My brother graduated recently, meaning only one thing to the rest of the family. GRADUATION PARTY!
For those of you who’ve never been to one, it’s basically a bunch of family members that hardly know each other awkwardly hugging and talking to each other, trying to pretend they actually know the name of the person they’re talking to (seriously I must have talked for half an hour with a woman I’m not even entirely convinced I’m related to).
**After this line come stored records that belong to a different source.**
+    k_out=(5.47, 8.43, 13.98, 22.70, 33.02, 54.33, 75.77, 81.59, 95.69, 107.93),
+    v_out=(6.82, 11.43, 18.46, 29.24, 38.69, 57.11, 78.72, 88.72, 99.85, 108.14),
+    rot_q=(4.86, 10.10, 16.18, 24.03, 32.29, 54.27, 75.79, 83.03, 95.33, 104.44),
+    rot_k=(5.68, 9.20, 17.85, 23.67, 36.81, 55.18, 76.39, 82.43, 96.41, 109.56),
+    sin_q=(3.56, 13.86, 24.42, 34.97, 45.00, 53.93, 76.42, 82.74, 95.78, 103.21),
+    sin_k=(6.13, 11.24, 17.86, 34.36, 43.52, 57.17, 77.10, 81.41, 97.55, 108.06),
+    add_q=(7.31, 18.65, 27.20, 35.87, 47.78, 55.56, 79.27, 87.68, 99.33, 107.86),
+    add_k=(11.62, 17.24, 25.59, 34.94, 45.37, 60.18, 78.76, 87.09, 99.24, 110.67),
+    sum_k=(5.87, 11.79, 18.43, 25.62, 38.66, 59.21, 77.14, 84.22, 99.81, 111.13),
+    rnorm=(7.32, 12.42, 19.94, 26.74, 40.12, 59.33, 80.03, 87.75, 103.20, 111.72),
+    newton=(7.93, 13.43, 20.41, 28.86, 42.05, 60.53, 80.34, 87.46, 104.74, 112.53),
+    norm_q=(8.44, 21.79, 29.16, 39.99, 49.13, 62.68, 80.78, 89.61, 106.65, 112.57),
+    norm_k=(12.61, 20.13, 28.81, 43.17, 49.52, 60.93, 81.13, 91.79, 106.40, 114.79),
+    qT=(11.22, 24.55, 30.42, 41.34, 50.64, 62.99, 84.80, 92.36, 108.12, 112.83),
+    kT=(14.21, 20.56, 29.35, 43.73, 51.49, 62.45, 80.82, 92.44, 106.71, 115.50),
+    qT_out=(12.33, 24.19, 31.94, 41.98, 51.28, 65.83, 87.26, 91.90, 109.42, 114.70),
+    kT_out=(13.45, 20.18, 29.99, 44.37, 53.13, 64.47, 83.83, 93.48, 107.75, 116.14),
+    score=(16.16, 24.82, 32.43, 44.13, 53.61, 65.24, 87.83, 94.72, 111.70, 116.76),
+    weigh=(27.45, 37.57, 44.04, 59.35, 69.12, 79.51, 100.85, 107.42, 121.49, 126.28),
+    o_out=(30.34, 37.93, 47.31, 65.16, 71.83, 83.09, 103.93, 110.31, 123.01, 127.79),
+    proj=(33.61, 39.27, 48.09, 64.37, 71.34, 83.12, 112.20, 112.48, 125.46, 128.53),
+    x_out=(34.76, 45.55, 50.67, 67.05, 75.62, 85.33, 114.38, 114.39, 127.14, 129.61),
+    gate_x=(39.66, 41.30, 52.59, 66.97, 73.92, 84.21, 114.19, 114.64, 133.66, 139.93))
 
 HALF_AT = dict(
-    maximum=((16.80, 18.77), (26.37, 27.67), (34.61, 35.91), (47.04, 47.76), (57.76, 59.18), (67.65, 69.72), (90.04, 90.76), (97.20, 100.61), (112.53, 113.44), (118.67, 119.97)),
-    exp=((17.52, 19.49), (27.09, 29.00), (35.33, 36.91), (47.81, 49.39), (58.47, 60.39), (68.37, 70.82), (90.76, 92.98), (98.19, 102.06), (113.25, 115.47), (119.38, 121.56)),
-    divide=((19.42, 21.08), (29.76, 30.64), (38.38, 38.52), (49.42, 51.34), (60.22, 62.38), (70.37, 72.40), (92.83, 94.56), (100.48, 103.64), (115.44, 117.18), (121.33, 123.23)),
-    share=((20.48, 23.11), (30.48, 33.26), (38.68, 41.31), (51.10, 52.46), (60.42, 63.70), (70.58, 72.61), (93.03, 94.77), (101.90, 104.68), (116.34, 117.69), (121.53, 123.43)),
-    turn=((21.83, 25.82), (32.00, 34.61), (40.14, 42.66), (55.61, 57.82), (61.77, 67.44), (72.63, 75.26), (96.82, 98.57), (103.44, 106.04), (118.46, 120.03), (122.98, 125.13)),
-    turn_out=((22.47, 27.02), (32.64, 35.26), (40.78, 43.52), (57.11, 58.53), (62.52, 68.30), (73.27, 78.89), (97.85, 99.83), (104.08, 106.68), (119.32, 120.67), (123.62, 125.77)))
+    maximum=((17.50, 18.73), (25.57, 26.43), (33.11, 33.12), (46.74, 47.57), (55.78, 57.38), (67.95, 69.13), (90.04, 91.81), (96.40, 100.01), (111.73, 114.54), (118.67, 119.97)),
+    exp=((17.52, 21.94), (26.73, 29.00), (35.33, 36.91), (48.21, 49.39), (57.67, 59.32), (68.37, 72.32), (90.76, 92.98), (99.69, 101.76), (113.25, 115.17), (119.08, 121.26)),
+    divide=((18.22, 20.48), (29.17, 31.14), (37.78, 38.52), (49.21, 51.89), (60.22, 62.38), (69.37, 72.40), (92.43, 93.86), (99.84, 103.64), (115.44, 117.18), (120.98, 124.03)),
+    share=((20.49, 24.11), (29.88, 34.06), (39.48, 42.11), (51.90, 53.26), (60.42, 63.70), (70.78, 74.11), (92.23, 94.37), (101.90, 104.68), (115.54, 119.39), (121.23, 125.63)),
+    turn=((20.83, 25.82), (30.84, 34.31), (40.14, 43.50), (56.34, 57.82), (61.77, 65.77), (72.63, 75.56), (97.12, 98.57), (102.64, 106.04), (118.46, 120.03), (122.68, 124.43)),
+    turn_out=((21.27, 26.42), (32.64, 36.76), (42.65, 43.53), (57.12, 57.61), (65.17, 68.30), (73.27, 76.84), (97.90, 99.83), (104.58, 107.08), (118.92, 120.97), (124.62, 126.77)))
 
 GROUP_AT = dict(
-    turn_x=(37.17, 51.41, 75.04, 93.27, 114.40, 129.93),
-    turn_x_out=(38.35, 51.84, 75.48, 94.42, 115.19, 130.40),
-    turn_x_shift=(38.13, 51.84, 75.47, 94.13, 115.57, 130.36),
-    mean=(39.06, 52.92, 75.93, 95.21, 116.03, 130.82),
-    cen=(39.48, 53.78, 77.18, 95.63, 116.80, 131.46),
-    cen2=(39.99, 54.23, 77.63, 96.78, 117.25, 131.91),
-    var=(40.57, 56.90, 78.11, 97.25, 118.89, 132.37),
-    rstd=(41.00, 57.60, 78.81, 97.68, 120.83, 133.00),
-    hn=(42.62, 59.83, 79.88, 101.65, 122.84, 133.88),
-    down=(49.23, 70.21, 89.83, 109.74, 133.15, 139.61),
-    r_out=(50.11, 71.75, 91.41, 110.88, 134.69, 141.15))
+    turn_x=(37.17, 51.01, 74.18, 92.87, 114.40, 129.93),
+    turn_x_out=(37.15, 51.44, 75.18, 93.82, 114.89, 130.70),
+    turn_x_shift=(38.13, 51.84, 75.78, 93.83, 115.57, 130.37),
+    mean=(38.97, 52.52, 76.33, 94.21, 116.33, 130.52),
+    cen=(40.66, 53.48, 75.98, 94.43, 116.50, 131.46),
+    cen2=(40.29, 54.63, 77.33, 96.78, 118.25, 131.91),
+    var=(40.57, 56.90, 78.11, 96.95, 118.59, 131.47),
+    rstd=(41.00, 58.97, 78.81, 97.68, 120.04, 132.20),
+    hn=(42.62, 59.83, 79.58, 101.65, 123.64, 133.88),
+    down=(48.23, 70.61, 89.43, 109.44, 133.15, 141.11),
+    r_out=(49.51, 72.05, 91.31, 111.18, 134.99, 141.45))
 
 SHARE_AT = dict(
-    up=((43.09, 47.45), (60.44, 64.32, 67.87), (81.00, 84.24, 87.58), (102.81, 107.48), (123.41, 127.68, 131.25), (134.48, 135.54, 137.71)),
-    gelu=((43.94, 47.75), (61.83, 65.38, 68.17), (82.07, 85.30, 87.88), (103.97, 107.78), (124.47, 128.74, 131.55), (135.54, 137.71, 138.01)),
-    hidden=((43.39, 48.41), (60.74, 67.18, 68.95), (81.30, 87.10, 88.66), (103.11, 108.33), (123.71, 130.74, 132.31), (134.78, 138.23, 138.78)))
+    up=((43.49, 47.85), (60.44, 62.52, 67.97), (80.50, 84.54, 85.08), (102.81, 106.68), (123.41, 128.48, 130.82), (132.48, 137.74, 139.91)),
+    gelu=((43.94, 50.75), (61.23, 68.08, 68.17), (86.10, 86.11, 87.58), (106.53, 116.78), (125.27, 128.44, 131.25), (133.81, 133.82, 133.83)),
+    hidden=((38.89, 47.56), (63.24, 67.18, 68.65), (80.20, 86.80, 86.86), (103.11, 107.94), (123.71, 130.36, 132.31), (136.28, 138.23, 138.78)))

Here is a time to mention that my family has a relatively large yard, mostly because we live in a farming area, so we have parties outdoors. This particular party started at 2 but I didn’t really go inside until 10.
My family is also very . . . Irish. By decent, of course, but Irish nonetheless. Which means lots and lots of alcoholic beverages. And I mean LOTS.
I’ll skip the explanation, but somehow I wound up with the job of bartender. . . I’m fifteen years old. I had to stay outside the entire time. This is what the ’28 Bites’ part of the title comes from.
For some reason, mosquitoes love me. I woke up the next morning with 28 bites. Four of which were in an area I’m not quite sure how mosquitoes got access to. Two are on my right arm. All of the rest are on my calves. Eight hours bar tending, 28 mosquito bites, and $75. My family consists of some really good tippers. I wasn’t paid to mix drinks, but I did have a tip jar. I think most people just tipped because they thought it was funny that I was behind the bar making at least thirty gin and tonics, and at least fifteen vodka and cranberries.
My tip for anyone planning a party outdoors this summer is this: STOCK UP ON LEMONADE I CANNOT STRESS THIS ENOUGH WE BOUGHT TWO GALLONS AND IT WASN’T ENOUGH WE HAD TO SWITCH OVER TO ICED TEA ABOUT HALF WAY THROUGH AND EVERY TIME PEOPLE HEARD WE WERE OUT OF LEMONADE THEIR FACES FELL LIKE I JUST CRUSHED THEIR DREAMS I FELT LIKE A USELESS PAPERCLIP IT SUCKED.